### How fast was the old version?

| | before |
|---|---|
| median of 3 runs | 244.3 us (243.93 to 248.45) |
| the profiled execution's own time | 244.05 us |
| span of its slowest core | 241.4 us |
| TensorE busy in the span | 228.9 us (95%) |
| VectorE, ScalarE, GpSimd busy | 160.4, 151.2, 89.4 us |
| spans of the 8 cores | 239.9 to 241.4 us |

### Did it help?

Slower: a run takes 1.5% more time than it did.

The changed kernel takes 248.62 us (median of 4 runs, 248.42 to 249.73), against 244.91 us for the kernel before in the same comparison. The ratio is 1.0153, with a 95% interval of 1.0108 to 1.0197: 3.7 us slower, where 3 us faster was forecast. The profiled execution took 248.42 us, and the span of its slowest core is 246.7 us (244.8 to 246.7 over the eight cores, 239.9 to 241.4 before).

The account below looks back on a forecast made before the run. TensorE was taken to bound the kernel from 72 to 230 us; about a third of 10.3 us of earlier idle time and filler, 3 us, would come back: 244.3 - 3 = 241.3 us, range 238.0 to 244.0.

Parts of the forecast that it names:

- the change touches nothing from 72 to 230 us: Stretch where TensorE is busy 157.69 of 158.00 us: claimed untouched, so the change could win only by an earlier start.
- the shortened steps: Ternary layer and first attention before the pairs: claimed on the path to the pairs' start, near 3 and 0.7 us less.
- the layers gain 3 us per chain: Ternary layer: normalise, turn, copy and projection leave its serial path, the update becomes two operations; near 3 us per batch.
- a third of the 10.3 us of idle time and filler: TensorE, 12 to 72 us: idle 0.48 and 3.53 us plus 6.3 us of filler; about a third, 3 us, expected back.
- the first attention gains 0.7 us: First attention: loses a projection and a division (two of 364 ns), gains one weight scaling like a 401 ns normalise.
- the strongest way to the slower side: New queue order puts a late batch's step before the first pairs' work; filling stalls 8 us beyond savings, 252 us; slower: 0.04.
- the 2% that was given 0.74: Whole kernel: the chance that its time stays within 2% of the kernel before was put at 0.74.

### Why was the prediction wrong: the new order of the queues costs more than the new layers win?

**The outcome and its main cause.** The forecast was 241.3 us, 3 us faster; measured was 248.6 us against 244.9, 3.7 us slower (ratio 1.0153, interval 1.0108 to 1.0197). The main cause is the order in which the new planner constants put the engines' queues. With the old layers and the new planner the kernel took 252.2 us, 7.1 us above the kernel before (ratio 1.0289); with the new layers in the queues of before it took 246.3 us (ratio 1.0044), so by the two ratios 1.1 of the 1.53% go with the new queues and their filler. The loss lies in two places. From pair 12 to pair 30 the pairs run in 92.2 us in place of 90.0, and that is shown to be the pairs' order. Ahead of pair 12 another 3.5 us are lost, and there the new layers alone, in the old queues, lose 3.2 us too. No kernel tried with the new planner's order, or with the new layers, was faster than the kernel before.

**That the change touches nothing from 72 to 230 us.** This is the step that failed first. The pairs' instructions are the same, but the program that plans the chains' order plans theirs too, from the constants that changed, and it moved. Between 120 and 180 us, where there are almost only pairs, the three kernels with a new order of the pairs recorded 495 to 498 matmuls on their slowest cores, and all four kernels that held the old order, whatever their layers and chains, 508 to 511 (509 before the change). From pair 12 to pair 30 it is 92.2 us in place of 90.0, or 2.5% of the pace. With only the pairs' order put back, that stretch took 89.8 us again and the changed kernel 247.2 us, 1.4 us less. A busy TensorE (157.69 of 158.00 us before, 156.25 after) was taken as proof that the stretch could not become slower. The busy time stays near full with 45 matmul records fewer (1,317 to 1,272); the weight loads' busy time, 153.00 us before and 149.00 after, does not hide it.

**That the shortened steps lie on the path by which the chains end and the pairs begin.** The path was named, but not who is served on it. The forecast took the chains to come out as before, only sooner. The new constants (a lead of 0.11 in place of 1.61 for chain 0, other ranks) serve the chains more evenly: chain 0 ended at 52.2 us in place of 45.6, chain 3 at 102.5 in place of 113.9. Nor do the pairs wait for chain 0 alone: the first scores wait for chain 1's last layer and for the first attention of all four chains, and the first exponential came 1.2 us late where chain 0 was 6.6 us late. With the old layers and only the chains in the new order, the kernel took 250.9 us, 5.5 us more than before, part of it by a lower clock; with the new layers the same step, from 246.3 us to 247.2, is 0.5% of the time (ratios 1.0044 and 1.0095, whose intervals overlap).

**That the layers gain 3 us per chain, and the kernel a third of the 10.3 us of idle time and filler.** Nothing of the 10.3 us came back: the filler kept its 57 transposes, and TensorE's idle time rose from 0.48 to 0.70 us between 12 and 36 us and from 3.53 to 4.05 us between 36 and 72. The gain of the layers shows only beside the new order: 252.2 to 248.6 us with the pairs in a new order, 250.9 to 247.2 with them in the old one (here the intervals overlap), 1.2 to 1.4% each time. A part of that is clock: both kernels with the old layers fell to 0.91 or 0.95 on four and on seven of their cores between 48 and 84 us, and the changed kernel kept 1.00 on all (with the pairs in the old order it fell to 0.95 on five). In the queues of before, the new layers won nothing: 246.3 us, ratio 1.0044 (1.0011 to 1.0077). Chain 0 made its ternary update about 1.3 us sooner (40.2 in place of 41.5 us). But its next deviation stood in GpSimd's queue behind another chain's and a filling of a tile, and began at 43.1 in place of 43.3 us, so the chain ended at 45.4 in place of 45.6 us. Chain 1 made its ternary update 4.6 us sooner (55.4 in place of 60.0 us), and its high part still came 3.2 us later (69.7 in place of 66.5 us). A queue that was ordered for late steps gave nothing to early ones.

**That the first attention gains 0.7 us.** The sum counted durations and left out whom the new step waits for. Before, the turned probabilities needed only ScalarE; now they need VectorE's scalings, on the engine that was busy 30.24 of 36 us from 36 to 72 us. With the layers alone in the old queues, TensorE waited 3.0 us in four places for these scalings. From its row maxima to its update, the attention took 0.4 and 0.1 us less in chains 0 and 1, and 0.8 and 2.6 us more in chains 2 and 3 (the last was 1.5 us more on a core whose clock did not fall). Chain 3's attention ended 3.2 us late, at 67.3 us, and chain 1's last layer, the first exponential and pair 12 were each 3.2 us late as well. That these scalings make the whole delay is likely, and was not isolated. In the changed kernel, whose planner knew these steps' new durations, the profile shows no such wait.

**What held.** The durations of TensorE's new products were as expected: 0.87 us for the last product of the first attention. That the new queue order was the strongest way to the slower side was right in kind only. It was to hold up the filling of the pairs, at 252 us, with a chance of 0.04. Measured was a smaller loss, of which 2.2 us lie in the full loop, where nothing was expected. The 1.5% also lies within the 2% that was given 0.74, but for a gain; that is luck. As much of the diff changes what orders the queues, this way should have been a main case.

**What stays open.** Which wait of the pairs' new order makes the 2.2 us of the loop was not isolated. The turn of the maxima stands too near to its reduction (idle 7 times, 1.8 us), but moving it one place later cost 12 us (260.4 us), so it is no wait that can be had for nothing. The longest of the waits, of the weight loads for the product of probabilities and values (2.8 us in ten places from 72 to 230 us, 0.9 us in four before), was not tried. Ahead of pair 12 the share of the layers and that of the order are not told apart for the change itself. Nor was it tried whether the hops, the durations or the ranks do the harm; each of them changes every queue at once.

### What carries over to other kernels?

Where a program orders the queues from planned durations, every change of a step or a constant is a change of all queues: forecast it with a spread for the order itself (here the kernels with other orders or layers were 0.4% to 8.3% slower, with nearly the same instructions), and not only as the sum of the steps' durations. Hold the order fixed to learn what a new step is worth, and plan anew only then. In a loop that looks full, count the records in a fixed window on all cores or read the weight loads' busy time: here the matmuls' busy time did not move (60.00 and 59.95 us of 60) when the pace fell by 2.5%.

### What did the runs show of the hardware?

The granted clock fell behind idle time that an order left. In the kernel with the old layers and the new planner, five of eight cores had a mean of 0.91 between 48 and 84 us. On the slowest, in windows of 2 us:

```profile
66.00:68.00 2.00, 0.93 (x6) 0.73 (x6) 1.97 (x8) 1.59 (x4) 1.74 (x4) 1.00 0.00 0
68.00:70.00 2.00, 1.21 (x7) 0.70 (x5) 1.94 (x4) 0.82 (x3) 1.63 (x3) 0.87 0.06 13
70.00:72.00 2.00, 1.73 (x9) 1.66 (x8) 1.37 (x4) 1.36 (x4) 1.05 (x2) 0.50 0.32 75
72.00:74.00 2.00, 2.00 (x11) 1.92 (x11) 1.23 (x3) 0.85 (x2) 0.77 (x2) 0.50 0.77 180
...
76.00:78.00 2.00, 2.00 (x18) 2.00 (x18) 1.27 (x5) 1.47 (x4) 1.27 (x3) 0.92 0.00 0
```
========================================================================
Exercise instructions: Exactly as written, repeat each line from the beginning of the data above to the line containing "### Did it help?", inclusive.

Solution to this problem:
### How fast was the old version?

| | before |
|---|---|
| median of 3 runs | 244.3 us (243.93 to 248.45) |
| the profiled execution's own time | 244.05 us |
| span of its slowest core | 241.4 us |
| TensorE busy in the span | 228.9 us (95%) |
| VectorE, ScalarE, GpSimd busy | 160.4, 151.2, 89.4 us |
| spans of the 8 cores | 239.9 to 241.4 us |

### Did it help?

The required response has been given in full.